§ Exercise directions: Among the entries below, find the lines that hold the word "kind" and report them.

§ Data:
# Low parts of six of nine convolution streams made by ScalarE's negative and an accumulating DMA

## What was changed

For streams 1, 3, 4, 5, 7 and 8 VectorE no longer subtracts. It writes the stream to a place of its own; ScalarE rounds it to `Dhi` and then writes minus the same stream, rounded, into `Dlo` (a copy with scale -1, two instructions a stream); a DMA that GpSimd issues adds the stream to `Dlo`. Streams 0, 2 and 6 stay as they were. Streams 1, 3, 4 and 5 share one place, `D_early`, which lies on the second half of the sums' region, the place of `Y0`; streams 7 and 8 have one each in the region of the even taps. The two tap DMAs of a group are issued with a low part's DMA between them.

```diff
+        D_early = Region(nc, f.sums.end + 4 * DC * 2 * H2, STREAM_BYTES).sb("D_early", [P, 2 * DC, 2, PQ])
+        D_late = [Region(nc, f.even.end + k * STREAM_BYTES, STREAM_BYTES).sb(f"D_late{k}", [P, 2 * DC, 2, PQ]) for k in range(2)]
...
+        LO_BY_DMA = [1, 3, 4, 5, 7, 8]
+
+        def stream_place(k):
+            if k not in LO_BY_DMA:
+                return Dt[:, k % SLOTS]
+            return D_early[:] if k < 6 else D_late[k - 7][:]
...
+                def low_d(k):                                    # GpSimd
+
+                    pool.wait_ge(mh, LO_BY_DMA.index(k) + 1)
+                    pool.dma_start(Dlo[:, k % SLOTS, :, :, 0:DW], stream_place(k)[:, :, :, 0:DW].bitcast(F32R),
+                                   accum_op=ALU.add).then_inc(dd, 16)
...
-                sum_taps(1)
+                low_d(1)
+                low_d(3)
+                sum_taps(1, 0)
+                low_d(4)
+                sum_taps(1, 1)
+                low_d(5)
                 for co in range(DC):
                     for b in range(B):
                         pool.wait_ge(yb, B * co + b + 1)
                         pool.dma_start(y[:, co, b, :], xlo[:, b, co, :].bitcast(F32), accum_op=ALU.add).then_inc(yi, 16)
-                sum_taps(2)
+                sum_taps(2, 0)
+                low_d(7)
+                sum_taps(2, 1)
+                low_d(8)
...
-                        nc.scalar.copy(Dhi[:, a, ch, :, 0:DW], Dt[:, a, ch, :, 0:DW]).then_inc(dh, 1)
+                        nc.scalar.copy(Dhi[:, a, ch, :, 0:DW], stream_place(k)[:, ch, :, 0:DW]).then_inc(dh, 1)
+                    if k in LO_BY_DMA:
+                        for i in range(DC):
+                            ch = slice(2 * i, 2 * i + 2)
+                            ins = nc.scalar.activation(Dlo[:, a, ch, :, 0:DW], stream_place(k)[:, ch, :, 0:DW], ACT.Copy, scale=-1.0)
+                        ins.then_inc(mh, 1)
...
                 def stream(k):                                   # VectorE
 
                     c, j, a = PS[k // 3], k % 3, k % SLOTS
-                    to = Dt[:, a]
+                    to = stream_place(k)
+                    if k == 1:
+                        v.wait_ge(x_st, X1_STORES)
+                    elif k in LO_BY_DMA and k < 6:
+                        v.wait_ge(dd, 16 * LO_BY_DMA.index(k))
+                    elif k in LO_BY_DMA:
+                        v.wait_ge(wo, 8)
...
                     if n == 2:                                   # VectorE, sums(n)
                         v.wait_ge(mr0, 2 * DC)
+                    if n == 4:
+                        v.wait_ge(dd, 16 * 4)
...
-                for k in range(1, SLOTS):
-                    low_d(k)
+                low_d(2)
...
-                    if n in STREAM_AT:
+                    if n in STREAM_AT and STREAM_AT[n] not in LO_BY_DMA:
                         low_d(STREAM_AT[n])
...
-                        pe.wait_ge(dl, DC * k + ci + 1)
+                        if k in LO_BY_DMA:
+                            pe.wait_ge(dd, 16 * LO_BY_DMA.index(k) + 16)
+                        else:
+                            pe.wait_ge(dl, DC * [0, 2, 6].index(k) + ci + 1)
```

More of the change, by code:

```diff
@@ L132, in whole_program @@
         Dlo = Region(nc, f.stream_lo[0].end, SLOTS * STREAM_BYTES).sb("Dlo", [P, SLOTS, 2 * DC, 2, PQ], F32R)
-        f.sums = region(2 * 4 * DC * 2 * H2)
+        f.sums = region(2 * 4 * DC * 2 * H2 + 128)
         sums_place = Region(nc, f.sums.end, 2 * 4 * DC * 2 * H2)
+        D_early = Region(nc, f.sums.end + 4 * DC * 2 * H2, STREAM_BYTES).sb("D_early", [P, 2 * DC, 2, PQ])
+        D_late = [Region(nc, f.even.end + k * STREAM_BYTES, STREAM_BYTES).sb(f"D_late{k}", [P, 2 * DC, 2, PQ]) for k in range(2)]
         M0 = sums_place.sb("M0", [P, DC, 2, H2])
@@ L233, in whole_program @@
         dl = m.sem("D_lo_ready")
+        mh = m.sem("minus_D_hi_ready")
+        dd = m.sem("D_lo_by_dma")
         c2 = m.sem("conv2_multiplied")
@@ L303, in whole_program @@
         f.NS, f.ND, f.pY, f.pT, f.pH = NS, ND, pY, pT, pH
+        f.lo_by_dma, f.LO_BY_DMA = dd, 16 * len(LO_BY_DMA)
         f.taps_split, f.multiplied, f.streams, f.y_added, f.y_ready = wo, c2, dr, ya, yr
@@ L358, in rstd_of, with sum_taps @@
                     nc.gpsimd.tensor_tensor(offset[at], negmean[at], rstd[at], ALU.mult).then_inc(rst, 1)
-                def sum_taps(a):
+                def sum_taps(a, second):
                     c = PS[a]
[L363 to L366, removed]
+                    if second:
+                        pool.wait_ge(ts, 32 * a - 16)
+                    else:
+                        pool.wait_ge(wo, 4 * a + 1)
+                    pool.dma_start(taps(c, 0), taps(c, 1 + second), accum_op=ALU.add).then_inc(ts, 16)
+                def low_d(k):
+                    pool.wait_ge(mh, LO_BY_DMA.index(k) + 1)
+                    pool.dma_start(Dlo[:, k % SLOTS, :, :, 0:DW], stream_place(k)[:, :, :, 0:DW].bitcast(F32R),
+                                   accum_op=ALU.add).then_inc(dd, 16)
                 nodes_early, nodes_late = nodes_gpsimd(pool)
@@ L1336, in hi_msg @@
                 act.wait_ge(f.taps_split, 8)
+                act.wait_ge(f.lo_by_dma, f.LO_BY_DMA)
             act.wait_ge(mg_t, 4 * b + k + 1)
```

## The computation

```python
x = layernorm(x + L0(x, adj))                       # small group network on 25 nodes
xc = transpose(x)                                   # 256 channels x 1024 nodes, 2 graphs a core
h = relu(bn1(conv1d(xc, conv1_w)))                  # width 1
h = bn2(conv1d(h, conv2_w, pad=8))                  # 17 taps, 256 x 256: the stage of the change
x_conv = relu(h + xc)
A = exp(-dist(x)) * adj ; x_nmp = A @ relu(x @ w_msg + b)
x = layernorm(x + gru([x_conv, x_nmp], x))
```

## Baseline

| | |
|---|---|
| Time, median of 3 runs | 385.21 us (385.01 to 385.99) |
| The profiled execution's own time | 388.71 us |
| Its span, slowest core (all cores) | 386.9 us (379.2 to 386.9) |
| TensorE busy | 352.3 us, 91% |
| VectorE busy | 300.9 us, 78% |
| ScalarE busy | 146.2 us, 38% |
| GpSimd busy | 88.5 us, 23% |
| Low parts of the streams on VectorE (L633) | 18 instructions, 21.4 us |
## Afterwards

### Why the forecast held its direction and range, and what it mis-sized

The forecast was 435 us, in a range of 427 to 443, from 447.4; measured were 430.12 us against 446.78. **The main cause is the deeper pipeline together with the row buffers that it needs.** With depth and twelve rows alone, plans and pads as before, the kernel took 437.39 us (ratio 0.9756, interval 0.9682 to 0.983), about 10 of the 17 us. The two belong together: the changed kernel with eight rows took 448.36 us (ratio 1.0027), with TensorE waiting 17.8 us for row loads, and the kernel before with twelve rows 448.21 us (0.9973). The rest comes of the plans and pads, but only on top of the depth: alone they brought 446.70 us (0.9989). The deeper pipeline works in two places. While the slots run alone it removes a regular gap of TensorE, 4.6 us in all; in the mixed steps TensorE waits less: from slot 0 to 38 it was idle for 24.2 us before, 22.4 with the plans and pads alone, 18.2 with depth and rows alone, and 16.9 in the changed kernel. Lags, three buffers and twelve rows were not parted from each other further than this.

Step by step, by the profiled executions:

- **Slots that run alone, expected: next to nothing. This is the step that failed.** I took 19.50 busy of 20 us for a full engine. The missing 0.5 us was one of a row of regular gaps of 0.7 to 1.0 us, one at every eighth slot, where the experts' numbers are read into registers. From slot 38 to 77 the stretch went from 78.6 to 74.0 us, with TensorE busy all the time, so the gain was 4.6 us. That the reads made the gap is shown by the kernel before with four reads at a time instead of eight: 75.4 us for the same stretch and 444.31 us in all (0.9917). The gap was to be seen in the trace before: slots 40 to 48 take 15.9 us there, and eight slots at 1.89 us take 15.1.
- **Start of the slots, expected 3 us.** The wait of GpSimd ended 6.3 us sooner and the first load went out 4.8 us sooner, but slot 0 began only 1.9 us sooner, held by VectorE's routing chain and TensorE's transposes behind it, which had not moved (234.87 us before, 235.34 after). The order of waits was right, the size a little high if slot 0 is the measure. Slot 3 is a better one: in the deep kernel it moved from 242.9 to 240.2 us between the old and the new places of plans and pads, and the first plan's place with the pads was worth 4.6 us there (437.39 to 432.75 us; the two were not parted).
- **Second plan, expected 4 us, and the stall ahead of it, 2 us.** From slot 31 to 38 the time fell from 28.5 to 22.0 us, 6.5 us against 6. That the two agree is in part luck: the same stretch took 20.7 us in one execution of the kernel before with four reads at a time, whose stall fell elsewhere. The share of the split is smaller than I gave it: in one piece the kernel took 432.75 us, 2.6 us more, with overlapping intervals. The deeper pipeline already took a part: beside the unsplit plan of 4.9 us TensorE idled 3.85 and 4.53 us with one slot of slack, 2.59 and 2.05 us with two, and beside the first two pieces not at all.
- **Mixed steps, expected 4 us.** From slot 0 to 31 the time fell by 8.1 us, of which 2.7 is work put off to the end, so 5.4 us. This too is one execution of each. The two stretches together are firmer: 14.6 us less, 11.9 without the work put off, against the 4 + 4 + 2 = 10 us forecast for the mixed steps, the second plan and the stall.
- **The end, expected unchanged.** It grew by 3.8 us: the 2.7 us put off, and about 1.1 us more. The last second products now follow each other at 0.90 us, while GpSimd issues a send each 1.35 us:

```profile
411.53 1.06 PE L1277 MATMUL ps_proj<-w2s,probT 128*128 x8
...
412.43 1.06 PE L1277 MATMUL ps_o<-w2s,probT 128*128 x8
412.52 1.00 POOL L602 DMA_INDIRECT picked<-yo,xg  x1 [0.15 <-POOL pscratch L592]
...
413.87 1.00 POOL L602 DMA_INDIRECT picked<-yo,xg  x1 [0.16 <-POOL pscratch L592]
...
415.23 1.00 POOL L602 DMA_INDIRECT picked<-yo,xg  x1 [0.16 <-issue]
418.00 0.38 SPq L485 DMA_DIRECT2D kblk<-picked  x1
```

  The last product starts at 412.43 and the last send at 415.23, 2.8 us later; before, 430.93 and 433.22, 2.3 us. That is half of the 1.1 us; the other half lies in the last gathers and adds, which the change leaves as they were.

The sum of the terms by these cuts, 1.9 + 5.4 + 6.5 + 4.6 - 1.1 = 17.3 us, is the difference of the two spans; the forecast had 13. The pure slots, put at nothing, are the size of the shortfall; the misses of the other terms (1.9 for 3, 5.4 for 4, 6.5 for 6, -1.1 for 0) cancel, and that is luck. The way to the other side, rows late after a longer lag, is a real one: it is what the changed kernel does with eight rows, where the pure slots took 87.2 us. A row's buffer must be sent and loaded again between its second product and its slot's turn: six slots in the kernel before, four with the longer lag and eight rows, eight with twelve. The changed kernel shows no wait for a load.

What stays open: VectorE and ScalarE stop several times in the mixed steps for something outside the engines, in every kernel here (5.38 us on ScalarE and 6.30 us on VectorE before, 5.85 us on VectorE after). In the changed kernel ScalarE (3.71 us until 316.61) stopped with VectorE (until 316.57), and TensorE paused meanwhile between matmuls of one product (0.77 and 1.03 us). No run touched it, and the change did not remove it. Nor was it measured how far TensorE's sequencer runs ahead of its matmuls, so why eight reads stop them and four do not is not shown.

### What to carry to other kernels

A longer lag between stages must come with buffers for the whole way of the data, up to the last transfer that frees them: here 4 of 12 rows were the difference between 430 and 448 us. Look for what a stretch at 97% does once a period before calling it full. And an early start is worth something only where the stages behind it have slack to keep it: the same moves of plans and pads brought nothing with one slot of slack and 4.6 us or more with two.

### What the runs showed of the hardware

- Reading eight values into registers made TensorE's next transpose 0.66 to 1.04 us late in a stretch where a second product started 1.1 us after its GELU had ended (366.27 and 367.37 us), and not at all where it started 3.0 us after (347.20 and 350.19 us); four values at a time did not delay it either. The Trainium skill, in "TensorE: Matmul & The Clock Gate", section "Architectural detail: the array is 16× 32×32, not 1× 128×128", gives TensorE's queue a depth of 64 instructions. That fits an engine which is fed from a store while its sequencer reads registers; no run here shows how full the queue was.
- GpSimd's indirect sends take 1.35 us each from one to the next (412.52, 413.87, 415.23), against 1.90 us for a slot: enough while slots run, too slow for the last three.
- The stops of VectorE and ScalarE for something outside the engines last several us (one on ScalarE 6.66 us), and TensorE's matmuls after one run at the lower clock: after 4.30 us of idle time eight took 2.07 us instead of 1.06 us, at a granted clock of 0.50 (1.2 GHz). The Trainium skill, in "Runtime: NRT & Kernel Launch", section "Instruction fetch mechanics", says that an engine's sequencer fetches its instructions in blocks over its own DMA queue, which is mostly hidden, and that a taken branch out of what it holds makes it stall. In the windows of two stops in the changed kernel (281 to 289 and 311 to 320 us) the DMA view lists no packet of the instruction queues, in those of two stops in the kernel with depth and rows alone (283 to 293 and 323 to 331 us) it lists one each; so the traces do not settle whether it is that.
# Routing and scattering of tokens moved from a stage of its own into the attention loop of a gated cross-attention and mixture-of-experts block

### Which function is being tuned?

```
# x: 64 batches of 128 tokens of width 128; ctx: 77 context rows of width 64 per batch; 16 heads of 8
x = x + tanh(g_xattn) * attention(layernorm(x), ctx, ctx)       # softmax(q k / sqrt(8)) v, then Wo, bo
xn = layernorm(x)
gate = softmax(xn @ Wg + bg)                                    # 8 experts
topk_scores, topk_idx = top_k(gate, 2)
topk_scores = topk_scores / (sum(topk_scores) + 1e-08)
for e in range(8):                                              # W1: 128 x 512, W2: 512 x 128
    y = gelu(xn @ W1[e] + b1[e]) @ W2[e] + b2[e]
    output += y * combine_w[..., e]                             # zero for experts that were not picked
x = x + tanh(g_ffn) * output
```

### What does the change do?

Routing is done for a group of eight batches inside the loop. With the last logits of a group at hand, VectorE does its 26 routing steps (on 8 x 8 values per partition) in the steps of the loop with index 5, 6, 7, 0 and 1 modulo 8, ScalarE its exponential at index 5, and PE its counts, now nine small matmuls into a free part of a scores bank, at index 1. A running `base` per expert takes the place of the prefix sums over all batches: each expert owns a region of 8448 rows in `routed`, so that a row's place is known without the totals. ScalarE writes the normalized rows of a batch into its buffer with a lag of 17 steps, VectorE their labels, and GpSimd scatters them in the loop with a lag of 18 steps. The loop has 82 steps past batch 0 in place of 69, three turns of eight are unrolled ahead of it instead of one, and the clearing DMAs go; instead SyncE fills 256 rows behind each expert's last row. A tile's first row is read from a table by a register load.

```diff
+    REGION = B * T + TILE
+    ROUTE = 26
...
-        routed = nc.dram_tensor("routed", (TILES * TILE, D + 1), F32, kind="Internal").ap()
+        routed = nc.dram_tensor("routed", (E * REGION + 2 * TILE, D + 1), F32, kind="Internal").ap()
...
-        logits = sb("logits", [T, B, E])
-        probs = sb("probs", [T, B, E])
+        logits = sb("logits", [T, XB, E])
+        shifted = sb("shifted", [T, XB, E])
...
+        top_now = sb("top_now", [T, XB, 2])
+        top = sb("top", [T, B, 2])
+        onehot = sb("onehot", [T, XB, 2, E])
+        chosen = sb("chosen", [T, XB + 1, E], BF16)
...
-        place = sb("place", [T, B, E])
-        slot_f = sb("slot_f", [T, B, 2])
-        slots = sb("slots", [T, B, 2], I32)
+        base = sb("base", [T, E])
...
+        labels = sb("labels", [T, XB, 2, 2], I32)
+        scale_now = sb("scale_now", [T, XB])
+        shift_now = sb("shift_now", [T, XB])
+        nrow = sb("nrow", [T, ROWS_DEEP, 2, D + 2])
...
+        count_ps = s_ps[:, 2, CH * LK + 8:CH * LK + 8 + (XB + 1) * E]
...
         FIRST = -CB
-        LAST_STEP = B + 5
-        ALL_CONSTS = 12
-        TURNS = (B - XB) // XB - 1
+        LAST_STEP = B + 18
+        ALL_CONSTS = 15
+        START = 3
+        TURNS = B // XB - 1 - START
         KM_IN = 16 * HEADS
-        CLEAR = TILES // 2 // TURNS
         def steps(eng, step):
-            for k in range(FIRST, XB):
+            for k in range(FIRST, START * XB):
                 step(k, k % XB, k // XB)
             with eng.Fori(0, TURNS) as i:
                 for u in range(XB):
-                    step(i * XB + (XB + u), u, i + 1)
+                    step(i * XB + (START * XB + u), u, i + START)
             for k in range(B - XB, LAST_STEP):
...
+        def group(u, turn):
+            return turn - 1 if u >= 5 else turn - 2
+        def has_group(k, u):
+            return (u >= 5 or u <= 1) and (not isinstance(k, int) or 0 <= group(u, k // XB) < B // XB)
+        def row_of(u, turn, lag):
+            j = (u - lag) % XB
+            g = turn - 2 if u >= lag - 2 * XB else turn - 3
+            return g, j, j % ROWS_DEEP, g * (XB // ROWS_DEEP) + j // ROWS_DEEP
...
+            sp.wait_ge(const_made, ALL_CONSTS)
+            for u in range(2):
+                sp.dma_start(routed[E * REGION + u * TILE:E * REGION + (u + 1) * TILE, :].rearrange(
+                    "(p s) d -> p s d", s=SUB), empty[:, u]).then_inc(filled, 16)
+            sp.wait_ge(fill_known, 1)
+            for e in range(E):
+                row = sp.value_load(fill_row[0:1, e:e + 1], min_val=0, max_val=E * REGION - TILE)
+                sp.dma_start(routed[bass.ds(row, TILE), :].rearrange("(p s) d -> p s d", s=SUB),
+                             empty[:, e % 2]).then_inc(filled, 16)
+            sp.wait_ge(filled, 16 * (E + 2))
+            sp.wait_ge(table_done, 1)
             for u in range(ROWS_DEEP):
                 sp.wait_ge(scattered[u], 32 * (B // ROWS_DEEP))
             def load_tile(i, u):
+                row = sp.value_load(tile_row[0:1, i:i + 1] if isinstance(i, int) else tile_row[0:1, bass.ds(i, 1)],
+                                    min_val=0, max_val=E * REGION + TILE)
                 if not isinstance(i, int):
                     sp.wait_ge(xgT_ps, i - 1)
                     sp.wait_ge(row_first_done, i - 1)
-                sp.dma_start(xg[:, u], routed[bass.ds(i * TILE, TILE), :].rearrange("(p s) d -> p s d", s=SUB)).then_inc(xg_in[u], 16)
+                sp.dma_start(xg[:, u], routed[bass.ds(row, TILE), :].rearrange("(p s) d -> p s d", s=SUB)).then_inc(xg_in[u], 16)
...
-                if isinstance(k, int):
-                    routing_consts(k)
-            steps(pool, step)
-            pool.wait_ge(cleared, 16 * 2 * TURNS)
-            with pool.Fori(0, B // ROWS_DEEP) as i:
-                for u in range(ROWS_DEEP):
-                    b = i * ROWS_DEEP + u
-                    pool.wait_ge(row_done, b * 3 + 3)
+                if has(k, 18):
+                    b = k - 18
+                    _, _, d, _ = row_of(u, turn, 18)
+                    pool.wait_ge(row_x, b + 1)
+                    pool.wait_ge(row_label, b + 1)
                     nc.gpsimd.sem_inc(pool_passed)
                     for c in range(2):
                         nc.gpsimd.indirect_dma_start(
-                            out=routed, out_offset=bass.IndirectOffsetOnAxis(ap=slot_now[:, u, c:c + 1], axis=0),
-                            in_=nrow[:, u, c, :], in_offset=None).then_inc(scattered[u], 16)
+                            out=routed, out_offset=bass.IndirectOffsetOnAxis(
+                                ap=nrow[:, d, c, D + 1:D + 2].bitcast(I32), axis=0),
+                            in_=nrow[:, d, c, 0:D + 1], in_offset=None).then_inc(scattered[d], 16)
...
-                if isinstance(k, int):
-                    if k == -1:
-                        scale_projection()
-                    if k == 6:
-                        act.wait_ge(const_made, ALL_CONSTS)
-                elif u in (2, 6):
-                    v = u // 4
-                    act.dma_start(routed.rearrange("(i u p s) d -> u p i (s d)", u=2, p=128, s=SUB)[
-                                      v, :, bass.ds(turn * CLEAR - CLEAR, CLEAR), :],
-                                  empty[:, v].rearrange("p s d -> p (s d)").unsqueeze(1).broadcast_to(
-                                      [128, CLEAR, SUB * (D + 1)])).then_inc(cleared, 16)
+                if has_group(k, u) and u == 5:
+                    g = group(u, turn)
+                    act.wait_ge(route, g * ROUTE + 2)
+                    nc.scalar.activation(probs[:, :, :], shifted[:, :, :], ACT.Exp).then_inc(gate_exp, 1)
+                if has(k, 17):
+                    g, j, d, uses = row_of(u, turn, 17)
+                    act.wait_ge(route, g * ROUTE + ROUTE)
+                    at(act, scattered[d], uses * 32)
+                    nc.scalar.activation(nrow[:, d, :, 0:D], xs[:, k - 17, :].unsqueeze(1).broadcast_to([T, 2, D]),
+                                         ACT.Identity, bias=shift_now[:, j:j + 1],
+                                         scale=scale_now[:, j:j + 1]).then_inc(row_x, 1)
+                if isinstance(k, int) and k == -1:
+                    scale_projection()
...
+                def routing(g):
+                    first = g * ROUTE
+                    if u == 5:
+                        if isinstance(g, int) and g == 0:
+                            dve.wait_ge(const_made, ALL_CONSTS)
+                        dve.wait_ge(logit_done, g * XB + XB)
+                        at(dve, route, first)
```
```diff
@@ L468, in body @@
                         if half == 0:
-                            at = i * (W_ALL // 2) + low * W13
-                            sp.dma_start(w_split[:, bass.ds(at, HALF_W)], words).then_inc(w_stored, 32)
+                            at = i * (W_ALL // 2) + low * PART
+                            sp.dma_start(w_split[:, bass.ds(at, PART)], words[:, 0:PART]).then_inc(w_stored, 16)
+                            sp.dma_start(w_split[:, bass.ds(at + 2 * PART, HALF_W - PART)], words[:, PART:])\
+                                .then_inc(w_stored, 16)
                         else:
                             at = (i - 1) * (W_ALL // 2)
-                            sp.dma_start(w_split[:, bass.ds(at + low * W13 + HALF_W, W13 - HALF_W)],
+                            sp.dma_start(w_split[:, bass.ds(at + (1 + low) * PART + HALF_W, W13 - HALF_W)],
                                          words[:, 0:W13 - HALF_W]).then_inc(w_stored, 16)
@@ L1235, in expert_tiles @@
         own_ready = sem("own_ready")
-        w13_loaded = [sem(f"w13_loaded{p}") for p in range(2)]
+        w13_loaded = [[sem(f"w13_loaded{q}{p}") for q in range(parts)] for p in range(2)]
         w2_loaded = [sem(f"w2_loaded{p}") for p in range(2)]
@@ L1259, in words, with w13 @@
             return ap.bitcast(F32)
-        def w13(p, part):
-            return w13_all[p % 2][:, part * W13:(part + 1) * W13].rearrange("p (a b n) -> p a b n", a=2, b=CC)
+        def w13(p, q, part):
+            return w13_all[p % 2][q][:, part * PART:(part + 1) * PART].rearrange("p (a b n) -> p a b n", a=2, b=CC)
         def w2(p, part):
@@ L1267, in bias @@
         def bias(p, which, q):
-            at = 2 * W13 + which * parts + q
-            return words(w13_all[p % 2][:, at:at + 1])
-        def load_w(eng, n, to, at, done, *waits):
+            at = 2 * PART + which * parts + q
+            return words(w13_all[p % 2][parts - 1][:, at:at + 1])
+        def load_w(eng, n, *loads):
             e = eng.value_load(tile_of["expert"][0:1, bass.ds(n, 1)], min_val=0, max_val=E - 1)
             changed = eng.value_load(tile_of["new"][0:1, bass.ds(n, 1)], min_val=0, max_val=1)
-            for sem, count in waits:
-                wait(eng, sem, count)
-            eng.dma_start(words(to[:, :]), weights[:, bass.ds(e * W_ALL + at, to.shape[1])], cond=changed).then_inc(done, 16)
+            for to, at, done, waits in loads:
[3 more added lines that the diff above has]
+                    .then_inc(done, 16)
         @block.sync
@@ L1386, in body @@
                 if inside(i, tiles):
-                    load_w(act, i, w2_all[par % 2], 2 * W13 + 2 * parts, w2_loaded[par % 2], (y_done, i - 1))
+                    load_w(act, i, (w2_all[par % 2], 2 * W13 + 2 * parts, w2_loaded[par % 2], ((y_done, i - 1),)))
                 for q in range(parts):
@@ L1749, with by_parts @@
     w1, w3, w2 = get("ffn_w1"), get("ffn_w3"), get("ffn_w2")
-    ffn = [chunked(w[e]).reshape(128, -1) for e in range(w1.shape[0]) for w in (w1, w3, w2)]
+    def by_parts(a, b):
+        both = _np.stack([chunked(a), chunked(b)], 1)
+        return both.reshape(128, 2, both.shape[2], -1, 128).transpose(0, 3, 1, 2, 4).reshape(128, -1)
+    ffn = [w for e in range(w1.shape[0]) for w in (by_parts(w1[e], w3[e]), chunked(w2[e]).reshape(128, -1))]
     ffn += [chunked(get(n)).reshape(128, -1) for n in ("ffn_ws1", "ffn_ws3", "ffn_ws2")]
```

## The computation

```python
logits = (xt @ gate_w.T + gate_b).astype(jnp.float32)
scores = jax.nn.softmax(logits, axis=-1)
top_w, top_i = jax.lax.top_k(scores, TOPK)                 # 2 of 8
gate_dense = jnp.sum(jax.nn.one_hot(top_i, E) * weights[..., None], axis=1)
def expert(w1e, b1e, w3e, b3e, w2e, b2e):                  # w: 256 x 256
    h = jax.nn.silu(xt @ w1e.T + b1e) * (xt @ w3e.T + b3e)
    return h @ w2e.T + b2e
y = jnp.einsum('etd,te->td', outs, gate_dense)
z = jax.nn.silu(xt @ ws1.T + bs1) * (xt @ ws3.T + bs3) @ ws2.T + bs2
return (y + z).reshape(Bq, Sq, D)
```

§ Answer area:
-        routed = nc.dram_tensor("routed", (TILES * TILE, D + 1), F32, kind="Internal").ap()
+        routed = nc.dram_tensor("routed", (E * REGION + 2 * TILE, D + 1), F32, kind="Internal").ap()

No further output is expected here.